Außerdem zeigte die Sportgruppe "nach Krebs leben" unter der Leitung von Uschi Debus eine Bändergymnastik und die Frauen des Step Aerobic-Kurses brachten mit ihrer Vorführung und der dazu passenden Musik Schwung in die Reihen der Zuschauer, die zum Takt der Musik klatschten. Für besonders gute Stimmung sorgten auch die Frauen der Gymnastikgruppe von Elke Kaufmann, die mit Schrubber, Staubwedel und Schürze das Hausfrauen-Klischee auf die Schippe nahmen.

Samstag Vorführungen, Sonntag Mitmachtag

Einen Hauch von Amerika brachten die "Line Dancers" mit ihrem Tanzstil aus den USA in die Sporthalle der Lahntalschule. Auch hinter dem Begriff "Ropeskipping" vermutete der ein oder andere eine neue Sportart, um beim Auftritt der Gruppe rund um Renate Debus festzustellen, dass es sich dabei um das altbekannte Seilspringen handelt. Die Mädchen hatten diese Sportart allerdings perfektioniert und zeigten den Zuschauern, wie gut sie im Rhythmus der Musik die Seile nutzen, um die verschiedensten Sprünge und Figuren darzustellen.

Hoch hinaus ging es auch bei den Kindergarten- und Grundschulkindern, die bei Elke Albert oder Lars Weigel gelernt haben, verschiedene Figuren auf dem Trampolin zu springen.

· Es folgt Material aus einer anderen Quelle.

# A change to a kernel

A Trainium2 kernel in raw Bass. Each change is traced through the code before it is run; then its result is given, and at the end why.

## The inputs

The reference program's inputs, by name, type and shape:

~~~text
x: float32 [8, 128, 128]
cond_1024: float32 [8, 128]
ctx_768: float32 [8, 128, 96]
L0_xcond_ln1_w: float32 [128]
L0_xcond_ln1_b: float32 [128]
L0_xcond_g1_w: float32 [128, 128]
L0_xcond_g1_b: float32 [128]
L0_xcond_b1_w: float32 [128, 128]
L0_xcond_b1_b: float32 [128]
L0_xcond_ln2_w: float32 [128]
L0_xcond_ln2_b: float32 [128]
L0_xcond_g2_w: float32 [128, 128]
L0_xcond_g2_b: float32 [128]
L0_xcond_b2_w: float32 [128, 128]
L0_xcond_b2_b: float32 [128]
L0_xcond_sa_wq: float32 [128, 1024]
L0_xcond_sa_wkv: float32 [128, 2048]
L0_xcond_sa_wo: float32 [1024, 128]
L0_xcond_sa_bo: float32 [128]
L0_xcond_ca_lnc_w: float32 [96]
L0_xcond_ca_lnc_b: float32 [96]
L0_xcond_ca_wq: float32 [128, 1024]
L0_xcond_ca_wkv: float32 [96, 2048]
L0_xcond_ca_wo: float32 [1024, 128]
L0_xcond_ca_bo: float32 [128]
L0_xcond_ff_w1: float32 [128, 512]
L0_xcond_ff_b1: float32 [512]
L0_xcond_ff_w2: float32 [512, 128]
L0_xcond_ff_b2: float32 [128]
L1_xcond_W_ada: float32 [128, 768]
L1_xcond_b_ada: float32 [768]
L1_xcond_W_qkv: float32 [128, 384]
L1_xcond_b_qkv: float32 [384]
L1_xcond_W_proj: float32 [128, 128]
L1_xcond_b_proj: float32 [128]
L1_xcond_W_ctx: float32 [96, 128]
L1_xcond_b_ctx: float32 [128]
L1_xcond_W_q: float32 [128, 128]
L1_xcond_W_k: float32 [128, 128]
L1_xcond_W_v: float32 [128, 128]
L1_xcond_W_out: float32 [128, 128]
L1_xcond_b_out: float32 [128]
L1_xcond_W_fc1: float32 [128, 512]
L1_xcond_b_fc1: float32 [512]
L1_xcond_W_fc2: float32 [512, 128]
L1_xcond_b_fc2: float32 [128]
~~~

Am Sonntag konnten sich die Interessierten bei Mitmachaktionen für ein- bis 100-Jährige selbst davon überzeugen, ob der Verein ein passendes Angebot für sie bereit hält.

Ab 11 Uhr bereiteten sich Fitnessbegeisterte Grenzgänger auf den ersten Anstieg am "Kleeberg" vor: "Das ist der erste und der härteste Anstieg", sagte die Übungsleiterin Hilde Genz mit einem Zwinkern. Um diesen ohne Mühe zu meistern, stärkten die Teilnehmer ihre Bein-, Bauch- und Arm-Muskulatur. Im halbstündigen Wechsel änderte sich das Programm in der Mitte der Halle, sodass sich die Besucher auch über Osteoporose und Sturz-Prophylaxe oder die Bewegung mit Alltagsmaterialien informieren konnten.

Einen weiteren Programmschwerpunkt bildete die Bewegung zur Musik. Wer sich eher für Ballsportarten interessierte, konnte sich beim Tischtennis, Hallen-Hockey oder Indoor-Baseball vergnügen. "Mit der Indoor-Baseballanlage wollten wir Besuchern etwas Besonderes bieten. Sie wurde vom Sportmobil der Sportjugend Hessen mitgebracht, mit dem wir unser Angebot insbesondere für unsere kleinen Gäste erweitern wollten", erklärte die Sportwartin des Vereins, Cäcilie Müller.

Bis 17 Uhr hatten die Besucher Zeit, sich zu informieren oder teilzunehmen. Besonders fleißige, die auf ihrer Laufkarte sechs Stempel gesammelt hatten, durften diese anschließend gegen eine Vereinskaffeetasse oder Süßigkeiten eintauschen.